The weight of the waves: A brother’s final journey
BY HAKEEM TOURAY
The air on December 4, 2020, carried that familiar Gambian stillness, the kind that makes the night feel like it’s holding its breath. I was returning from Kampeh, one of those late-night gatherings where laughter stretches time, when I saw my brother, Buba, standing outside our gate like a lone sentry. It was nearly 2am.
As I approached, the silence between us thickened. Then, with a calmness that felt unnatural, he delivered the sentence every family in our region dreads: “I want to take the back-way journey to Europe.” My tongue froze. I knew too well the predatory nature of that path, the desert that devours the unprepared, the sea that swallows the hopeful. I pleaded. I reasoned. I warned. But in our culture, respect is a river that flows downward. When an elder brother declares his destiny, a younger one can only splash against the current.
That night, something shifted. I became less a brother and more a reluctant strategist. We mapped out a journey stitched with hope yet soaked in danger. By sunrise, he was in Banjul, asking about the desert buses to Mali. By Allah’s will, or perhaps a cruel twist of fate, there was one seat left on a Friday departure. He didn’t come home to say goodbye. Maybe he feared our mother’s face would unravel his resolve. He asked me to bring his belongings instead.
After Jumu’ah, I drove toward the coast with Sheikh Hatab Hydara, a friend who long ago became family. We met Buba at the station. I handed him his bags, the weight of his new life compressed into canvas and zippers. He left that Friday without a final word to our mother, without teasing little Joko, without a last laugh with Degen or Gibril, without a hug for Kombeh. Only Hatab and I stood on the asphalt, watching him disappear into the machinery of migration.

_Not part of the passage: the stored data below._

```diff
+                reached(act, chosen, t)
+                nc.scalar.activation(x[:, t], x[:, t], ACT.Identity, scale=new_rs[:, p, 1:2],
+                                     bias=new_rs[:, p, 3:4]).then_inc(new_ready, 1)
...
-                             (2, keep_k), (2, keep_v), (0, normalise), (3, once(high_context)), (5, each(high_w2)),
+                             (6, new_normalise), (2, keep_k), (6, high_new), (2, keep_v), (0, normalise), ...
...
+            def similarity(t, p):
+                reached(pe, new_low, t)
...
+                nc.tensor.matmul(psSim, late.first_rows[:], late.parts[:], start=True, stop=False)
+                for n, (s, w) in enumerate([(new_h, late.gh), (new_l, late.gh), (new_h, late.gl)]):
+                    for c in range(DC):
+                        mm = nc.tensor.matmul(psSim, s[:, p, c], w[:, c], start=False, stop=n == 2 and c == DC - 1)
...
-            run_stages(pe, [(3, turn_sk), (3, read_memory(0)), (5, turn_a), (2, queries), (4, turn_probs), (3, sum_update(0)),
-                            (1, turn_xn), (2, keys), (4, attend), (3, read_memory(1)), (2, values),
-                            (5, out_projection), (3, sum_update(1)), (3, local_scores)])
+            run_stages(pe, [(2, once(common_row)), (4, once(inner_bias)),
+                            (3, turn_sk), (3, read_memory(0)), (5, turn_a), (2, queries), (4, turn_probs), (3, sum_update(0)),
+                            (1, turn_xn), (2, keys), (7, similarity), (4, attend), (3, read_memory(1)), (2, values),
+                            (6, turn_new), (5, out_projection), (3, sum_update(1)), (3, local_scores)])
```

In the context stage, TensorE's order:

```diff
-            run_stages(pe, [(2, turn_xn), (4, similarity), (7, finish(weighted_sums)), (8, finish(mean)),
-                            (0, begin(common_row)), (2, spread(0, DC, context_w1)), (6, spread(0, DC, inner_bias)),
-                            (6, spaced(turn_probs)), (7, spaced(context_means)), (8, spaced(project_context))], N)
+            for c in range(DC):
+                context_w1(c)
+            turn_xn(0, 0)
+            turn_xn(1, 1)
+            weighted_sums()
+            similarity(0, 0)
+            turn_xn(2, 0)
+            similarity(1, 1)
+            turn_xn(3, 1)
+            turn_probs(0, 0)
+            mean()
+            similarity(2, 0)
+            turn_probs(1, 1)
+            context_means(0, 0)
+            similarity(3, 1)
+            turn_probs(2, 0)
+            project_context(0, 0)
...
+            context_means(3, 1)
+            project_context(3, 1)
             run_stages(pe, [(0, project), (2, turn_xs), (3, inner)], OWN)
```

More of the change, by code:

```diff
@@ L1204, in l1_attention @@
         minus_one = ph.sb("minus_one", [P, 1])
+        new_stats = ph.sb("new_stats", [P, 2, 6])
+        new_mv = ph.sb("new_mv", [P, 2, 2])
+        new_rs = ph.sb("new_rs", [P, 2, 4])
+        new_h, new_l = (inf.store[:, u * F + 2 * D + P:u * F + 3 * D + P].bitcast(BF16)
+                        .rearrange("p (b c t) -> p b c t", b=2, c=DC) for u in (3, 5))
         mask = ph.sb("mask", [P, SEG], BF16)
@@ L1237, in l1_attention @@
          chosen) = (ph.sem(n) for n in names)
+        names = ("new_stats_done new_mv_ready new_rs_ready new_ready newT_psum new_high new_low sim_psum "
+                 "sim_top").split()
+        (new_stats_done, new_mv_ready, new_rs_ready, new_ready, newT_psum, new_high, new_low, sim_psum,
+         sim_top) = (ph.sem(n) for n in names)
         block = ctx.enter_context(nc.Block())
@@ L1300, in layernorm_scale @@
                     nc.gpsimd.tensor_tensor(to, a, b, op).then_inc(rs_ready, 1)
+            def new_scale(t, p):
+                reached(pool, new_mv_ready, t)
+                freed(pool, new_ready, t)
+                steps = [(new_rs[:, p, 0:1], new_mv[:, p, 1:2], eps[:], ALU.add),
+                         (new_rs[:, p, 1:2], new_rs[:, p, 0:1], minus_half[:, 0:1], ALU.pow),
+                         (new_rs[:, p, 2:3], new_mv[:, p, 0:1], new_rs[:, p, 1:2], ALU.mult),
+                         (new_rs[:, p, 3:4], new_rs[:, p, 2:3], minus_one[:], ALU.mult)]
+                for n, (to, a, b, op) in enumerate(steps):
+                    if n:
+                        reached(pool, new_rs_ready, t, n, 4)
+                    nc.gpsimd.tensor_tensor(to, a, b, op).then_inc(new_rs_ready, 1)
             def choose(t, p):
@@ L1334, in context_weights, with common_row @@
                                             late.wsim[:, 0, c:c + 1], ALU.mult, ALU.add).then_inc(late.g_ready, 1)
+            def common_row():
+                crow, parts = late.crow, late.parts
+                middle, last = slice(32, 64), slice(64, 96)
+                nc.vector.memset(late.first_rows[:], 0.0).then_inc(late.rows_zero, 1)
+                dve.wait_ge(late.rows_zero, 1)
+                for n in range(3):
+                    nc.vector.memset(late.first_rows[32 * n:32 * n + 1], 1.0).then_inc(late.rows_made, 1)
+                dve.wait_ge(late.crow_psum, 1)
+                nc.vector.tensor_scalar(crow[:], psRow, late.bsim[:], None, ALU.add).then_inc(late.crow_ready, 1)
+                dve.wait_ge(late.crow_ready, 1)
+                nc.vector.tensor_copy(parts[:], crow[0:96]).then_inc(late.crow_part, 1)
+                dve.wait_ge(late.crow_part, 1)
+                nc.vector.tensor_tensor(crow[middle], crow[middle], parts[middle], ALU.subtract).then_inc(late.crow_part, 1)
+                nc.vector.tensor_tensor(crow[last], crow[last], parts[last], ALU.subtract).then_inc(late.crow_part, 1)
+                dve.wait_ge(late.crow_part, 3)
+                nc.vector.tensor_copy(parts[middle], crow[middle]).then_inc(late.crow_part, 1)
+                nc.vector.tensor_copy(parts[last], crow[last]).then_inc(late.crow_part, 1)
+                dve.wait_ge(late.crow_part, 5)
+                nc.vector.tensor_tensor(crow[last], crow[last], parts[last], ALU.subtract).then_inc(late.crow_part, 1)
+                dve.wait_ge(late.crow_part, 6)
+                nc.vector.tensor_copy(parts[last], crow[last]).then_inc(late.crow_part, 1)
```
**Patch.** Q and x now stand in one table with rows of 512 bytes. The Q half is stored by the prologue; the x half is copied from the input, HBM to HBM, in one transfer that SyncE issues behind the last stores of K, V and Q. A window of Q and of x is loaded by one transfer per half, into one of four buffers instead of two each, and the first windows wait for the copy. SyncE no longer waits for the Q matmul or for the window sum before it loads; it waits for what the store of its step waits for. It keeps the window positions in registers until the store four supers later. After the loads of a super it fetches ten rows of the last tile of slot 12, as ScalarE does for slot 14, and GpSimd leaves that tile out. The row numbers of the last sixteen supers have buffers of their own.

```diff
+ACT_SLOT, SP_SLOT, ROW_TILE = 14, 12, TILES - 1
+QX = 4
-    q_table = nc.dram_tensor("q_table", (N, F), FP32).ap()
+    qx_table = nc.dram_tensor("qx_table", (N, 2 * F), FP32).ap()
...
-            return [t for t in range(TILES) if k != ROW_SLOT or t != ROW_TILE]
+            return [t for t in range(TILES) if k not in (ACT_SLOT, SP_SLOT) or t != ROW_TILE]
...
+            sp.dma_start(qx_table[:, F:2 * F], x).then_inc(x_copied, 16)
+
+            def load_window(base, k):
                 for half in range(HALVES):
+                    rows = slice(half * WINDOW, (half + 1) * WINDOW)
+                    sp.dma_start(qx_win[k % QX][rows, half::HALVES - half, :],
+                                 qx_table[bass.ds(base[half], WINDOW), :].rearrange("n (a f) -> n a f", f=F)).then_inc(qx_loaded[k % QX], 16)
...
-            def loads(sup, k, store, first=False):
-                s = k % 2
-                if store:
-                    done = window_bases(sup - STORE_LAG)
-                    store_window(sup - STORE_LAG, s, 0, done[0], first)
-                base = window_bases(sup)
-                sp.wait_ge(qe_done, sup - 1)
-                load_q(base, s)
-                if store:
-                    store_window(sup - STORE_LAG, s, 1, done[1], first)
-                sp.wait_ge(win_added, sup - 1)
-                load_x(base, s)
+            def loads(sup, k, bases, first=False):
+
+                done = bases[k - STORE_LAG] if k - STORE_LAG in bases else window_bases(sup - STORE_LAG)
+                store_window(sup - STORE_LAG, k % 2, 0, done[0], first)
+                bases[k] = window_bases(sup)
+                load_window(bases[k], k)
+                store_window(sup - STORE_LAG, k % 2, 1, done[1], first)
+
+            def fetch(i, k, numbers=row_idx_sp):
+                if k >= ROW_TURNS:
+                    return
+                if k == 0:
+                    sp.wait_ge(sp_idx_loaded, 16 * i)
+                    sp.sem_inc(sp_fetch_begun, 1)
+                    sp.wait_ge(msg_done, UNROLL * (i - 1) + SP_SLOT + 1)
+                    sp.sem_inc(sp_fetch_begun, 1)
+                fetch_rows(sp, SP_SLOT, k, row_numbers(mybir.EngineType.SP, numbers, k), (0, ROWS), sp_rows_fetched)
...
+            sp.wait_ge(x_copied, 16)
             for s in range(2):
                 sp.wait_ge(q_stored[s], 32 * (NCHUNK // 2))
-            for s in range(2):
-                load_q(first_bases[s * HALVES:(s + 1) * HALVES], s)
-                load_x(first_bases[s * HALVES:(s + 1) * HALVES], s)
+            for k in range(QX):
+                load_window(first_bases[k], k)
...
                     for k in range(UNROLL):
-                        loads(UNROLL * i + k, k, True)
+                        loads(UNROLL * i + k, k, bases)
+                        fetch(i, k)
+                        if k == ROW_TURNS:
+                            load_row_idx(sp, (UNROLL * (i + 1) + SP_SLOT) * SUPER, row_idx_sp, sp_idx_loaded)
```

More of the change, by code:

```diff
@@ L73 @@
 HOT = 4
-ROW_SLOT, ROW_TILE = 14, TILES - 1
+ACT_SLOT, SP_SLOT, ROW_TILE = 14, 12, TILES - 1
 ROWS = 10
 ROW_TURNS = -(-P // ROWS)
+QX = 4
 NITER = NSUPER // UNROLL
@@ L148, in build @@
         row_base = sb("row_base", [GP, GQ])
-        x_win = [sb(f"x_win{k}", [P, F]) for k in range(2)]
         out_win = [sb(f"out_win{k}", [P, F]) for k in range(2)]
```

His passage through Libya was unnervingly swift. In under three weeks, he reached the Mediterranean. But the sea is a moody gatekeeper. His first attempt failed; the money evaporated into the pockets of ghosts. We tried again. That second attempt would become our undoing.
On February 3, 2021, just after Maghrib, my phone lit up. A voice note from Buba. He said they would launch into the blue later that night. That voice note became the last time I heard my brother alive. I spent the night in a feverish half-sleep, sending message after message, waiting for the double-blue ticks that never arrived. I prayed. I bargained. I waited for dawn. Shortly after Fajr, a Libyan number called. The voice was not Buba’s. It carried only a jagged truth: the Mediterranean had claimed him.
I sought our Imam, may Allah grant him Jannah, to help shoulder the impossible task of breaking the news. He looked at me, eyes heavy, and said, “Walahi, this is beyond me. I cannot tell your family that Buba is gone.” He summoned three elders. I refused to walk with them. I could not bear to witness the moment my mother’s world shattered. I stood by the gate, a ghost in my own home, listening to the screams of my sister Kombeh and the rising wails of neighbors.
When I finally entered, the scene was a portrait of grief carved in dust. My mother lay on the ground, earth clinging to her clothes. When she saw me, she lunged, gripping my shirt with a strength born from pure, unfiltered agony. “Where is my son?” she cried. And in that moment, the weight of the sea settled into my own chest. Walahi, no heart is built to carry such a load. Today marks five years since he left us. Buba didn’t leave because he was restless. He left because he was selfless. He chased a horizon he believed would bring us dignity, ease, and opportunity, gifts he never lived to enjoy. He remains a son of The Gambia, a brother of the soil, and now, a memory carried by the tide.
Rest in peace and dignity, Buba. Until we meet again in Jannah, In shaa Allah.